Preferred Stock bei einer Unternehmensauflösung

Amerikanische Vorzugsaktien haben häufig bei der Liquidation von Unternehmen einen höheren Rang als Stammaktien. Sie sind zwar weiterhin den Anleihegläubigern untergeordnet, aber haben bessere Chancen auf die vollständige Rückzahlung ihrer Einlage.

Diese hybride Position zwischen Aktien und Anleihen spiegelt auch die Rendite einer Preferred Stock wider. Deren Rendite notiert häufig oberhalb der jeweiligen Unternehmensanleihe, jedoch unterhalb der Stammaktie. Diese Konstellation ergibt sich aufgrund des Risikos der jeweiligen Anlageform.

Hinweis: Bei den Begriffen Auflösung und Liquidation ist die geordnete Auflösung eines Unternehmens gemeint. Bei einer Insolvenz haben auch Eigentümer von Preferred Stocks in den seltensten Fällen eine Quotenzahlung zu erwarten, obwohl sie auch dann einen höheren Rang bekleiden als Inhaber von Stammaktien.

„Cumulative“ Preferred Stock

Sofern ein Unternehmen kurzfristig seine Dividende senken oder streichen muss, sind davon alle Aktionäre betroffen. Mit einer speziellen Gattung der Preferred Stocks können Anleger jedoch das Recht besitzen, dass die ausgefallene Dividende nachgeholt wird. Es handelt sich bei solchen Aktien um Cumulative Preferred Stocks (kumulative Vorzugsaktien).
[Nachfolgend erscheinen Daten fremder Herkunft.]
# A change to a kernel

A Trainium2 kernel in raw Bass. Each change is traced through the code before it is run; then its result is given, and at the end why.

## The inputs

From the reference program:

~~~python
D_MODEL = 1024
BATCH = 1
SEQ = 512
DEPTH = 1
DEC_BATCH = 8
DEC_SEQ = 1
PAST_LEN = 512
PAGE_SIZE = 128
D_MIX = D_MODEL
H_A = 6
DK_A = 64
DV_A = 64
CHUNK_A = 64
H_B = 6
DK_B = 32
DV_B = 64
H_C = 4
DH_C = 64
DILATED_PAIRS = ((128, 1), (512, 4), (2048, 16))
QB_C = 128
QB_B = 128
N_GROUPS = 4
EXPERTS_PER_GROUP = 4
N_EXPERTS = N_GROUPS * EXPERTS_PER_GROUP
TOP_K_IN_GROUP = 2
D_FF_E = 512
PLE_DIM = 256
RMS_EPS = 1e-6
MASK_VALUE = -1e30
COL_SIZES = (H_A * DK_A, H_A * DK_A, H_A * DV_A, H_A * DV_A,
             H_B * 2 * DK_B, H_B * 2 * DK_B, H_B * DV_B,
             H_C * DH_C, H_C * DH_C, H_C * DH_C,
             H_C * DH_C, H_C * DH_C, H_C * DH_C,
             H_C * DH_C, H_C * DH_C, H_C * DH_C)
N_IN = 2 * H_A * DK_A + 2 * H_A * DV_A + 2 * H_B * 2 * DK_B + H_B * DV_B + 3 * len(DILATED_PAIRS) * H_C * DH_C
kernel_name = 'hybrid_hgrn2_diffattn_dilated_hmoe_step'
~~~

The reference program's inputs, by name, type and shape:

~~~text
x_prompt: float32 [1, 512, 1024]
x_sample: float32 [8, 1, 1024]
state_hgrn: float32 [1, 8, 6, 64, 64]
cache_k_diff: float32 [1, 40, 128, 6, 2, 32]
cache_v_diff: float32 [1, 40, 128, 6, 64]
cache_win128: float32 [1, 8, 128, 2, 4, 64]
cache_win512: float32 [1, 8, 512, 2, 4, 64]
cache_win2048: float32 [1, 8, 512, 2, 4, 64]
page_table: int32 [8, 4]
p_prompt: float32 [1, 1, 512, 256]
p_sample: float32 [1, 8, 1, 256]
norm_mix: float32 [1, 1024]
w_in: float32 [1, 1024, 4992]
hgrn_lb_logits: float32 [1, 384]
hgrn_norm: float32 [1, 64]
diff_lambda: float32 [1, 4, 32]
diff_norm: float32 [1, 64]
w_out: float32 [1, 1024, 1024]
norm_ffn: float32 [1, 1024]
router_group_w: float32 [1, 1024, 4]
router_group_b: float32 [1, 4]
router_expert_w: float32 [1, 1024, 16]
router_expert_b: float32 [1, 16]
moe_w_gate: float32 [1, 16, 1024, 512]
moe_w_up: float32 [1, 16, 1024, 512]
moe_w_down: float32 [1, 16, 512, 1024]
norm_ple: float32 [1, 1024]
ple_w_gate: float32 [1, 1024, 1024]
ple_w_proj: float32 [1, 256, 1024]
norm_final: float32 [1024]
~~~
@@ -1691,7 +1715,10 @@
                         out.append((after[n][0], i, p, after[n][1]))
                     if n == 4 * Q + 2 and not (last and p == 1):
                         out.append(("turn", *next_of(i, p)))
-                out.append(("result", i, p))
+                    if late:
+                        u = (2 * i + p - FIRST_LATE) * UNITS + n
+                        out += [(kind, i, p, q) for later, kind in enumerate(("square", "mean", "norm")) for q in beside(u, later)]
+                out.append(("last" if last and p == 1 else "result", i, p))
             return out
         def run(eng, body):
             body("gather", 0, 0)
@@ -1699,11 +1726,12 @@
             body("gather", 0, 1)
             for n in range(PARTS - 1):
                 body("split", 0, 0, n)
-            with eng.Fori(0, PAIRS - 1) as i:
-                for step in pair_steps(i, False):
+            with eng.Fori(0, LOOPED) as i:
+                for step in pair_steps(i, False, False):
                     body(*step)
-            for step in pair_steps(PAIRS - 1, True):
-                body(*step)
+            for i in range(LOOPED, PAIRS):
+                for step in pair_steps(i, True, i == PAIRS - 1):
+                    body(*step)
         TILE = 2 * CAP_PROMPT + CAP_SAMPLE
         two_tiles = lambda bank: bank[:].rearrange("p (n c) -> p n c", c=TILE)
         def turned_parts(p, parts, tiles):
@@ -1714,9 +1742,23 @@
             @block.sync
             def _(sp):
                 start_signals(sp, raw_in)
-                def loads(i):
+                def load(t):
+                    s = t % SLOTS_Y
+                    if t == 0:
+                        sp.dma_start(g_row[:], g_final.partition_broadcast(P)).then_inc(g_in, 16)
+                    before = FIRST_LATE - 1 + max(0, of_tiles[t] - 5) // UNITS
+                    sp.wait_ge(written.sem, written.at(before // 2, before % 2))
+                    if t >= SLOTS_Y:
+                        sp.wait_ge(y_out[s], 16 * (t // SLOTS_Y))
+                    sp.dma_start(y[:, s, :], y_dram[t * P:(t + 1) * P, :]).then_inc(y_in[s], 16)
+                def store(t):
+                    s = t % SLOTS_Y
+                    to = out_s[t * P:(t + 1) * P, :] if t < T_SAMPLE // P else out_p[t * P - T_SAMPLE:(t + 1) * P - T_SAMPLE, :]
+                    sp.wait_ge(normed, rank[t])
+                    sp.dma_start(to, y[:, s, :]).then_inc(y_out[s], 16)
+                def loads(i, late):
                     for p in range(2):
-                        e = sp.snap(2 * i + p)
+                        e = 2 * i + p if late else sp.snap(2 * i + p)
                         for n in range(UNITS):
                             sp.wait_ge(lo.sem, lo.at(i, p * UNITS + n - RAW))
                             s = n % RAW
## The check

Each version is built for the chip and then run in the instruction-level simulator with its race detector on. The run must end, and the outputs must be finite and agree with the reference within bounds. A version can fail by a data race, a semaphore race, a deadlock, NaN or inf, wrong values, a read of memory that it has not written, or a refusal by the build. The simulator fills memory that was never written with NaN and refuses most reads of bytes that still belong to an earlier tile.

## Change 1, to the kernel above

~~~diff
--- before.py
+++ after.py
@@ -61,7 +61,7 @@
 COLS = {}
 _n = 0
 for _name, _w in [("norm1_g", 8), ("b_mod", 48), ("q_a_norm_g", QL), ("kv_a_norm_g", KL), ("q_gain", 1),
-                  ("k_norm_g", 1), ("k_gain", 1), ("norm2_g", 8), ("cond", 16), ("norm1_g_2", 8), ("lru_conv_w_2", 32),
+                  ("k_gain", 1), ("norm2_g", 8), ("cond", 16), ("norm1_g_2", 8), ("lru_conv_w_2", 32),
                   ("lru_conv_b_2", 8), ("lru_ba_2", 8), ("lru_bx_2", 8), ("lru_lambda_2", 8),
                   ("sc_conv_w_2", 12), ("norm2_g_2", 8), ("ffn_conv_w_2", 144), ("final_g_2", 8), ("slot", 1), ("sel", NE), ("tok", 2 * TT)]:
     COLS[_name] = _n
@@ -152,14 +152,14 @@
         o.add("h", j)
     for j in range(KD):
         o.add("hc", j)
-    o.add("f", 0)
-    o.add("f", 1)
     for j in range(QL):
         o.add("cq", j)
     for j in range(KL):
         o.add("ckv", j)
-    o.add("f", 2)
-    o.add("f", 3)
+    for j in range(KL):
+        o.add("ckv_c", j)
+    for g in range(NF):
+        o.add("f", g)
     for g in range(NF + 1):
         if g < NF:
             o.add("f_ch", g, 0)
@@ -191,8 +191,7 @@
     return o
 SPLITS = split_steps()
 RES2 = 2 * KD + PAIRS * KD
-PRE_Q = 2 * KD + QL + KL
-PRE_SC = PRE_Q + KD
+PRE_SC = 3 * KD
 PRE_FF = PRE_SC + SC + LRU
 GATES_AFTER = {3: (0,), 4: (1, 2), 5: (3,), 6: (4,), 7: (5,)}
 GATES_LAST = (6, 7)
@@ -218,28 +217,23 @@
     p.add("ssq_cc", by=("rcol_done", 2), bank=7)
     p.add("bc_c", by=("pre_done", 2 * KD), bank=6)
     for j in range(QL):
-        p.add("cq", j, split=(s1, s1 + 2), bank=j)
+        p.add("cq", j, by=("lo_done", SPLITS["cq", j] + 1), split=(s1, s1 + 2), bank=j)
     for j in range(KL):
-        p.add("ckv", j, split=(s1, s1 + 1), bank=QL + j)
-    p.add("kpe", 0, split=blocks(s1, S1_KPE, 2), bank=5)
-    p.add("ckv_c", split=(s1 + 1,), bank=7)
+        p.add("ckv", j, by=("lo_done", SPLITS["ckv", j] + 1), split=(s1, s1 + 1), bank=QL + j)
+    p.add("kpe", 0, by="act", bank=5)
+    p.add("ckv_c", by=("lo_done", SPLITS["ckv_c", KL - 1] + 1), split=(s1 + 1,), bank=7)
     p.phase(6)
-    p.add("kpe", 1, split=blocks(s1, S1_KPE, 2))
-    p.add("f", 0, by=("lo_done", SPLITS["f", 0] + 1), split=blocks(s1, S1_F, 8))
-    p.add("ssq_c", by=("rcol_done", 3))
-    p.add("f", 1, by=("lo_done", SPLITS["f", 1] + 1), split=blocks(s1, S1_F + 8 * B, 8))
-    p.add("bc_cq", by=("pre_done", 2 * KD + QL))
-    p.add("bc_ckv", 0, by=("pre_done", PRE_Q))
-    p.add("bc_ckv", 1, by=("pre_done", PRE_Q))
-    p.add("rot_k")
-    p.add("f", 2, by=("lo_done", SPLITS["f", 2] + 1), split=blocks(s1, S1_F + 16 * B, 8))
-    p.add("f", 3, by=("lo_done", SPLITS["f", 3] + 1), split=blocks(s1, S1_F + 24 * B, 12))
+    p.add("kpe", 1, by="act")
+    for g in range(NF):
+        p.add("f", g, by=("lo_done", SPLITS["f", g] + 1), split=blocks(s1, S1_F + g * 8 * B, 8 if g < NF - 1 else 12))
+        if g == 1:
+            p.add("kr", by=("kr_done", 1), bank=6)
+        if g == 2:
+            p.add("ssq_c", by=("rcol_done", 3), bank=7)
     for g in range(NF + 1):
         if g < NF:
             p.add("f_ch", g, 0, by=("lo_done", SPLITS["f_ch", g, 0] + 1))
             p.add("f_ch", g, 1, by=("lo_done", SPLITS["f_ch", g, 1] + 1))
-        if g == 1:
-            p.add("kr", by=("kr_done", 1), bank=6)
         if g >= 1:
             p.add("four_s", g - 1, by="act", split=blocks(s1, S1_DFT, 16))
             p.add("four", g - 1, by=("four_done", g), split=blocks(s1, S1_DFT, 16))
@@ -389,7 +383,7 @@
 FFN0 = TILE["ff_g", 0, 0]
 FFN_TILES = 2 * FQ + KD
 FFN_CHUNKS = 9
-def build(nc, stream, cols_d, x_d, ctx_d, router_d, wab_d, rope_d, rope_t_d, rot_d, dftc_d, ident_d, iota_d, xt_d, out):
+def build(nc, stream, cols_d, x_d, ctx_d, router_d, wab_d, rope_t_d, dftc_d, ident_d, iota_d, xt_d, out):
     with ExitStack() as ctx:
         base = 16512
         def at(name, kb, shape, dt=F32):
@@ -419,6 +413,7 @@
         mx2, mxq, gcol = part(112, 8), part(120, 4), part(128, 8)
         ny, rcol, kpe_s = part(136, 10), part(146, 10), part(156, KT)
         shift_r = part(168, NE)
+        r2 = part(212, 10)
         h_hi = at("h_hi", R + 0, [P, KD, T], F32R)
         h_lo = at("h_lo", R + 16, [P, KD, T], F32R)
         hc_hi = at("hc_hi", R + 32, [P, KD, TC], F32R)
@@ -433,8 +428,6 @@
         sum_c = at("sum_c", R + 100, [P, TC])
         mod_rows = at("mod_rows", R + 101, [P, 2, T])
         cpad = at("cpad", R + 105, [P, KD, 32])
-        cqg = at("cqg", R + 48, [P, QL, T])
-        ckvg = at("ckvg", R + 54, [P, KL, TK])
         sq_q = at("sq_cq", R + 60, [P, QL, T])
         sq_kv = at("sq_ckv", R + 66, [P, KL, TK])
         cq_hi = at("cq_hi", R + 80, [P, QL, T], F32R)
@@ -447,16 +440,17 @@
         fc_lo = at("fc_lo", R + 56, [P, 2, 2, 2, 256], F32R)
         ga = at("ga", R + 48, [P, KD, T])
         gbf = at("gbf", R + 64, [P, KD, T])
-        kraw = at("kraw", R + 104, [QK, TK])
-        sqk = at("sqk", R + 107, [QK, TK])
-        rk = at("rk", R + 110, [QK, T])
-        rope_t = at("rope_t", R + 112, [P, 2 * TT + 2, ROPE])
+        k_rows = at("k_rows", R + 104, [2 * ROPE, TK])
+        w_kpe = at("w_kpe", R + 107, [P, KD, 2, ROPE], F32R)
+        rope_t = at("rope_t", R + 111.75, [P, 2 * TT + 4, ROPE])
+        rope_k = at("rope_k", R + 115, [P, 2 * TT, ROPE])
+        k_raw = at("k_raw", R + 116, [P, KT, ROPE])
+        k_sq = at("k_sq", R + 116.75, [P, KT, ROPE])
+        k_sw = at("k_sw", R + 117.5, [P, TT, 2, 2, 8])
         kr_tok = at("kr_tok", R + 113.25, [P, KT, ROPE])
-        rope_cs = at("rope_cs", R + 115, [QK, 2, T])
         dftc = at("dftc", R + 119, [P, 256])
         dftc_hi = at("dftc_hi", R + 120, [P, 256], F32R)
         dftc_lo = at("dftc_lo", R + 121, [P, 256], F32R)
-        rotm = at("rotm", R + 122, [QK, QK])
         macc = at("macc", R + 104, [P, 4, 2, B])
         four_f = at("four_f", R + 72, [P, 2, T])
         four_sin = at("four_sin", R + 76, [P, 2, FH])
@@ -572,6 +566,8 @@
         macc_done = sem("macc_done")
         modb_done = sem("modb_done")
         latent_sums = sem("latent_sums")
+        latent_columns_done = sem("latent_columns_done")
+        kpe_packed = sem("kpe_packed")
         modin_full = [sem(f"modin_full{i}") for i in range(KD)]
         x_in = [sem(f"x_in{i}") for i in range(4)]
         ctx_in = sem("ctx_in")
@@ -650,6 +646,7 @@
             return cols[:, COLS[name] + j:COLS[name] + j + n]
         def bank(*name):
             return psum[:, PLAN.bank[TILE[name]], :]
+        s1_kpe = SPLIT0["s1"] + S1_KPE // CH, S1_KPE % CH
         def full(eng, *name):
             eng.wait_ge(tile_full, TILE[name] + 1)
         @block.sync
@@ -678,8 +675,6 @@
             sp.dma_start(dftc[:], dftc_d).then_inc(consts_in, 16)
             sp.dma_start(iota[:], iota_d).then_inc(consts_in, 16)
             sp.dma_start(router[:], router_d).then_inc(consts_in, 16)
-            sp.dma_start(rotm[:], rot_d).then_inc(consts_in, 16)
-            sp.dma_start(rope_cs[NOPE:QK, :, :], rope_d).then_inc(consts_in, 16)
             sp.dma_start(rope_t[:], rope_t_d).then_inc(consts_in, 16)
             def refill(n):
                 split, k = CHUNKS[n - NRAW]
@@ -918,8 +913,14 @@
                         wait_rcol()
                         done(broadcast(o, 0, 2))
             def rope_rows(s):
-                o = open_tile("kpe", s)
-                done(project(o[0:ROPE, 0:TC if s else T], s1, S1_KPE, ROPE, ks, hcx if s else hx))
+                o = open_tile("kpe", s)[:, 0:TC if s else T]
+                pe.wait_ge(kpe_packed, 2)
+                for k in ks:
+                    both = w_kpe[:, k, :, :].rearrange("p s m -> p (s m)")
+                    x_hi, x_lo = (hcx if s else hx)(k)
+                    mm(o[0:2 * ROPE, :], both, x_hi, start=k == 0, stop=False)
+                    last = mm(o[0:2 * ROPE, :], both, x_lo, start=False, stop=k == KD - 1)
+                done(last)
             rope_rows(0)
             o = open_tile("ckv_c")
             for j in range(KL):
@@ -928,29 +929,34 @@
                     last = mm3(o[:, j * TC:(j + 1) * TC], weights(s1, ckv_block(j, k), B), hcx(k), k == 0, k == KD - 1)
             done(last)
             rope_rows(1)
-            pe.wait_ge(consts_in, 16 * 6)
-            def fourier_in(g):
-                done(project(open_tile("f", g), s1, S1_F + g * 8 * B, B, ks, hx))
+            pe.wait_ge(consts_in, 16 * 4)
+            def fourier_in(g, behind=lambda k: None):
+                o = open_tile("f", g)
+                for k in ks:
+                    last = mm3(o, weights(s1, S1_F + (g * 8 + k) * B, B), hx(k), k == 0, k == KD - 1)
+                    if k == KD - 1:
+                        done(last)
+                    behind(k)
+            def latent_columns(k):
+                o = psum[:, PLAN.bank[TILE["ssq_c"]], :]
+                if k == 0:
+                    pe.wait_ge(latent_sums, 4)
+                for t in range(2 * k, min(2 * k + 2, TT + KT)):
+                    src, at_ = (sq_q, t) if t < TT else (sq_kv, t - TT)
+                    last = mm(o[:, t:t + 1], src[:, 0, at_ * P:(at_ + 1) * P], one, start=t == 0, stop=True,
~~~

Diese Preferred Stocks besitzen eine Sondervereinbarung, die ihnen eine Dividende zusichert, bevor sie für die Stammaktionäre wieder aufgenommen wird. Sofern ein Unternehmen verschiedene Vorzugsaktien mit dieser Vereinbarung ausgegeben hat, kann sich eine Rangfolge unter den Aktien ergeben. Die Preferred Shares mit dem höchsten Rang wird zuerst bei der Wiederaufnahme der Zahlungen berücksichtigt.

„Convertible“ Preferred Stock

Convertible Preferred Stocks sind ähnlich konstruiert wie Wandelanleihen. Unter festgelegten Umständen können diese Convertibles in Stammaktien eines Unternehmens getauscht werden. Sowohl der Verwaltungsrat (engl. „Board of Directors“) als auch der Aktionär können das Recht zugesprochen bekommen, eine Preferred Stock umzuwandeln. Für welche Partei diese Weisung vorteilhaft ist, hängt vom gegenwärtigen Aktienkurs, der Bonität (Credit Rating) des Unternehmens und dem Zinsniveau ab.